On the Upholding of the Law

This week, I want to write about the upholding of the law.

Now, given the fact that we recently suffered a breakout and riot at Fox Hill Prison, you will be forgiven for thinking that this article is about that affair. And I hope you’ll forgive me when I tell you it isn’t. In fact, what I focus on in this article may strike you as a little trivial, given the magnitude of the recent lawlessness we’ve witnessed.

But I don’t think it is.

What seeded this topic in my mind, you see, wasn’t the riot, or the general indifference to petty crime all around us, or even the fact that even before January’s over we’ve had several murders to keep our police from growing too bored.

What seeded it was the fact that one day recently my father-in-law came to me and said, “I see they took the right house down.”

He was talking, of course, about the house that was supposed to have been demolished that day last February that my grandmother’s house was bulldozed. I found that very interesting, because to take that house down — even though it was the so-called “right” house — was in complete contravention of the law.

Of several laws, in fact.

The first one is a law relating to antiquities. A number of houses in Nassau have been listed as being of specific historic importance to the national and cultural patrimony of The Bahamas. Most of them are in the downtown area, and most of them were owned by the great and the good of bygone days, but not all of them fall into that category. In fact, several of the houses along East Bay Street and Dowdeswell Street are the houses of simpler people, made out of wood, a good example of how more ordinary people lived. Many of them were built by their owners, not by forced or hired labour, and they provide us with all we have to tell us about the people who were here before us. Houses that are listed are prohibited by law from being demolished.

The second is a law relating to demolition in general. In order for a building to be demolished, application has to have been made to the Ministry of Works for a demolition order, and the order must be publicly displayed before the demolition takes place. This allows people to know that at some point this building will be coming down, and limits the chance that any human being who has taken to using the building as a shelter is accidentally injured or killed in the process. It also allows for people’s homes not to be removed while they are at work, and it theoretically prohibits horrible mistakes — like the one that happened to my grandmother’s house — being made.

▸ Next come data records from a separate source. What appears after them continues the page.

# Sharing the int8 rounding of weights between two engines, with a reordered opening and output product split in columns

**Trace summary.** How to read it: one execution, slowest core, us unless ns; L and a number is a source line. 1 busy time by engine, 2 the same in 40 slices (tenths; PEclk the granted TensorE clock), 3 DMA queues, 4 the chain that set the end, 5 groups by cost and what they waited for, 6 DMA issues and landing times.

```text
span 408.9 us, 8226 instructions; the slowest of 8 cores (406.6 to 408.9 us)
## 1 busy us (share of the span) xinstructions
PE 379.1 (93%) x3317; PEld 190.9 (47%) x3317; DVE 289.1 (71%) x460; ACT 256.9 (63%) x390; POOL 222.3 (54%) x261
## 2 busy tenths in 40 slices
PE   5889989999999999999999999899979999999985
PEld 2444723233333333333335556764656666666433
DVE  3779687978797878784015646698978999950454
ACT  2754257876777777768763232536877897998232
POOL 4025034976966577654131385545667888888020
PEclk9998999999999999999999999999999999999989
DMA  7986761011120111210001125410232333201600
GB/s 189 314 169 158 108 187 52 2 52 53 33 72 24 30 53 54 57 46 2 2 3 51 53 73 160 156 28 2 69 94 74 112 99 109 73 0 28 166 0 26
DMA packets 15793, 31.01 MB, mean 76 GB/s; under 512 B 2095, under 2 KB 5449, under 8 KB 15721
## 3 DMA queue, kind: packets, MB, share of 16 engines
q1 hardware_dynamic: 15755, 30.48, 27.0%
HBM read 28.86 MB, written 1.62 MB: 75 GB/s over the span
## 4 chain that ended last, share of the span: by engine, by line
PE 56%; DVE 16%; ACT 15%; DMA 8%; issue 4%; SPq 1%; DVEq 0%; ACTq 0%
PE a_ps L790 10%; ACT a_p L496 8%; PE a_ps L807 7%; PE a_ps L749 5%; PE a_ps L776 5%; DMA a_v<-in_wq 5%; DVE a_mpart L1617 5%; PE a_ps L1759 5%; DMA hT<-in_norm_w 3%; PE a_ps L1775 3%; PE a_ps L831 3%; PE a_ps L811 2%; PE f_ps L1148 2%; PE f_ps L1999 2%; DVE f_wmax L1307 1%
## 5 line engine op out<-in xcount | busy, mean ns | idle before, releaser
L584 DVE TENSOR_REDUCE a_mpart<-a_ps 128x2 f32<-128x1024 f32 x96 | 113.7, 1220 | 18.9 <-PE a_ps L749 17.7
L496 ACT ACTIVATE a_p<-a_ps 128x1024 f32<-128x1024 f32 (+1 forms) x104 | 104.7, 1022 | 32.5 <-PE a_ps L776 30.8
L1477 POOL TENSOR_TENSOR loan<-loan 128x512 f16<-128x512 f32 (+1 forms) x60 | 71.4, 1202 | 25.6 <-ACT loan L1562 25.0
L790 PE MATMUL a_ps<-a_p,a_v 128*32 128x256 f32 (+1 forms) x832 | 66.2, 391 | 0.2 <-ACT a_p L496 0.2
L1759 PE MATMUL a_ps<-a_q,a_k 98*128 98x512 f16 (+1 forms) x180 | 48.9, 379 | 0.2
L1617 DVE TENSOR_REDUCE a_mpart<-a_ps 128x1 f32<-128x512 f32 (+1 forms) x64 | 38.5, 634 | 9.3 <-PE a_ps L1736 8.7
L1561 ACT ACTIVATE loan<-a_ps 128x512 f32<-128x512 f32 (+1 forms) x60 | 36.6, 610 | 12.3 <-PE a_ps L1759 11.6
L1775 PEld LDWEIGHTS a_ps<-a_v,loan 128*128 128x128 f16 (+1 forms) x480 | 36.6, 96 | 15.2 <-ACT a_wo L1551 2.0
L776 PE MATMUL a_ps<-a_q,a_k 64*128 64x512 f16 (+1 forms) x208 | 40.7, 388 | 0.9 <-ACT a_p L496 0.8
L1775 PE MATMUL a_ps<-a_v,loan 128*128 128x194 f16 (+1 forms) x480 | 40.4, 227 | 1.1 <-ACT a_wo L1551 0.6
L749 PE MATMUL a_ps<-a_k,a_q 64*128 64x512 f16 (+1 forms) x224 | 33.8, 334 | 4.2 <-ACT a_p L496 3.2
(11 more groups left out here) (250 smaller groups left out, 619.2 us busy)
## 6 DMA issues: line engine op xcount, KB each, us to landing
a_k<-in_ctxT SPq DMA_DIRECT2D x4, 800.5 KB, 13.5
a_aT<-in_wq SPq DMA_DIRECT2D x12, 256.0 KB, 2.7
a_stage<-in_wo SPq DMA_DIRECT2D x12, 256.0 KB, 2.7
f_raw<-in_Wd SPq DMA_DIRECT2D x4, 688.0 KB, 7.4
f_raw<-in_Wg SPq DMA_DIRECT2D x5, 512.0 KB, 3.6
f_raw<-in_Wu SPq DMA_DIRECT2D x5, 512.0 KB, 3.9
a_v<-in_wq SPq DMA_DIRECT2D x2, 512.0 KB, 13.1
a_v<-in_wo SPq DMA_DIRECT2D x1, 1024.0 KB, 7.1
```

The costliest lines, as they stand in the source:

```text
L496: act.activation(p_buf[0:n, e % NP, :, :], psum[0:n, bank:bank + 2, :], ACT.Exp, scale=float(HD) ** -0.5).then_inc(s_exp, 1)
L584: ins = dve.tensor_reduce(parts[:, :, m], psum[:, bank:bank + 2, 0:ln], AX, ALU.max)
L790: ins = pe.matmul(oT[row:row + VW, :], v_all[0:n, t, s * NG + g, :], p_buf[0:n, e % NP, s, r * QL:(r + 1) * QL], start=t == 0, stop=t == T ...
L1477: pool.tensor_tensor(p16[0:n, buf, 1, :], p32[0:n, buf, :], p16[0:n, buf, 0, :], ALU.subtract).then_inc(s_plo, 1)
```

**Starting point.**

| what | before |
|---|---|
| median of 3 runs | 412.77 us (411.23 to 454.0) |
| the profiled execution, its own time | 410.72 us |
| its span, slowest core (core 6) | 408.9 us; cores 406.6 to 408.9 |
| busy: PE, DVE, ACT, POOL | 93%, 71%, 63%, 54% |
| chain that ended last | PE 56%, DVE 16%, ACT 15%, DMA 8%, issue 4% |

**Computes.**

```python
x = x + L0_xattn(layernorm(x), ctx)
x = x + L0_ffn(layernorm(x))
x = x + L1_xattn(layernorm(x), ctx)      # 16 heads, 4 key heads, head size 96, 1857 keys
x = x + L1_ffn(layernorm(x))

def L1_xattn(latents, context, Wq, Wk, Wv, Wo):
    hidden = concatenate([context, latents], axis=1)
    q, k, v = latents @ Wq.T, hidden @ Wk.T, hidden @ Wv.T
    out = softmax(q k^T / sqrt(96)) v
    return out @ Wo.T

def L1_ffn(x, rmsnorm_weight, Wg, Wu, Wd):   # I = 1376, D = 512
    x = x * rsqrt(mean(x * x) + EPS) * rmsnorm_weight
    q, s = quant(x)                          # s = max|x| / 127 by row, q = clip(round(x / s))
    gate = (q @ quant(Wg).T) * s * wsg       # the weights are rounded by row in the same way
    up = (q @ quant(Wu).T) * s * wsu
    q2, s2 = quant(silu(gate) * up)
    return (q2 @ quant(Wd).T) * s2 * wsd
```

I can hear you now: “So what? People do that all the time.”

And people do it all the time. In fact, there’s a culture of taking down buildings secretly. I know as well as you do that Sundays are the preferred days for taking down buildings secretly, because most of the world is in church, and the chances of getting caught are slim.

You know what we say. A crime is only a crime if you get caught. If you don’t, it’s smart action.

The problem is, in this case, it wouldn’t really matter if you did get caught. This crime is the kind of crime that a wealthy person can afford to commit. There are laws on the books against taking down historic buildings, but there aren’t any real penalties for contravening the laws. If you’re caught (and no one seems to be caught) you can be fined. You can also be fined for doing what most people do, and what some are forced to do by the high cost of building in this town – leaving the building there to rot on its own. But there’s no other penalty but that.

Sometimes it’s a better business proposition to take the risk and pay the price.

So Cascadilla on East Street, a building that once defined much of what is excellent about indigenous Bahamian architecture, is rotting where it stands. It can’t be torn down (except by decree of the government, which as we all well know is above the law), and it’s expensive to fix up. And so it’s dropping down.

And so the house on East Bay Street in which Miss Ivy Stuart-Kamler taught piano lessons to many of the people who later became piano teachers themselves was pulled down on a Sunday while nobody was looking.

And so my grandmother’s house, which was one of the last standing examples of middle class black families’ homes, was bulldozed last February.

And so on and on, despite the fact that there are laws against it. And nobody says a word.

And that brings me to the recent prison break and riot, at the risk of indulging in emotional fallacies. Because there are parallels that exist. I’m told (and this tale could be wrong) that the break-out could have been avoided, because at least one civilian knew about it before it happened. But because our culture has made it our business to turn a blind eye to activities that break the law until they affect us personally, those civilians kept their information to themselves.

The thing is, there’s a connection between white-collar crime and crime of collars of many colours. The connection isn’t in the magnitude of the action. There isn’t any real correlation, after all, between the murder of a prison officer and the demolition of a house. The connection lies within us. Every time we turn a blind eye to white-collar crimes which are committed in full knowledge of the law, it makes it much easier for us to ignore all the rest.

One thought on “On the Upholding of the Law

  1. O Nico I so sorry you have lost that lovely old house. My grandparents East Bay home was destroyed in the 1990s. We build fantasy lands for tourists across the harbour and raze our own historic neighbourhoods to the ground. I stand with you, crying shame.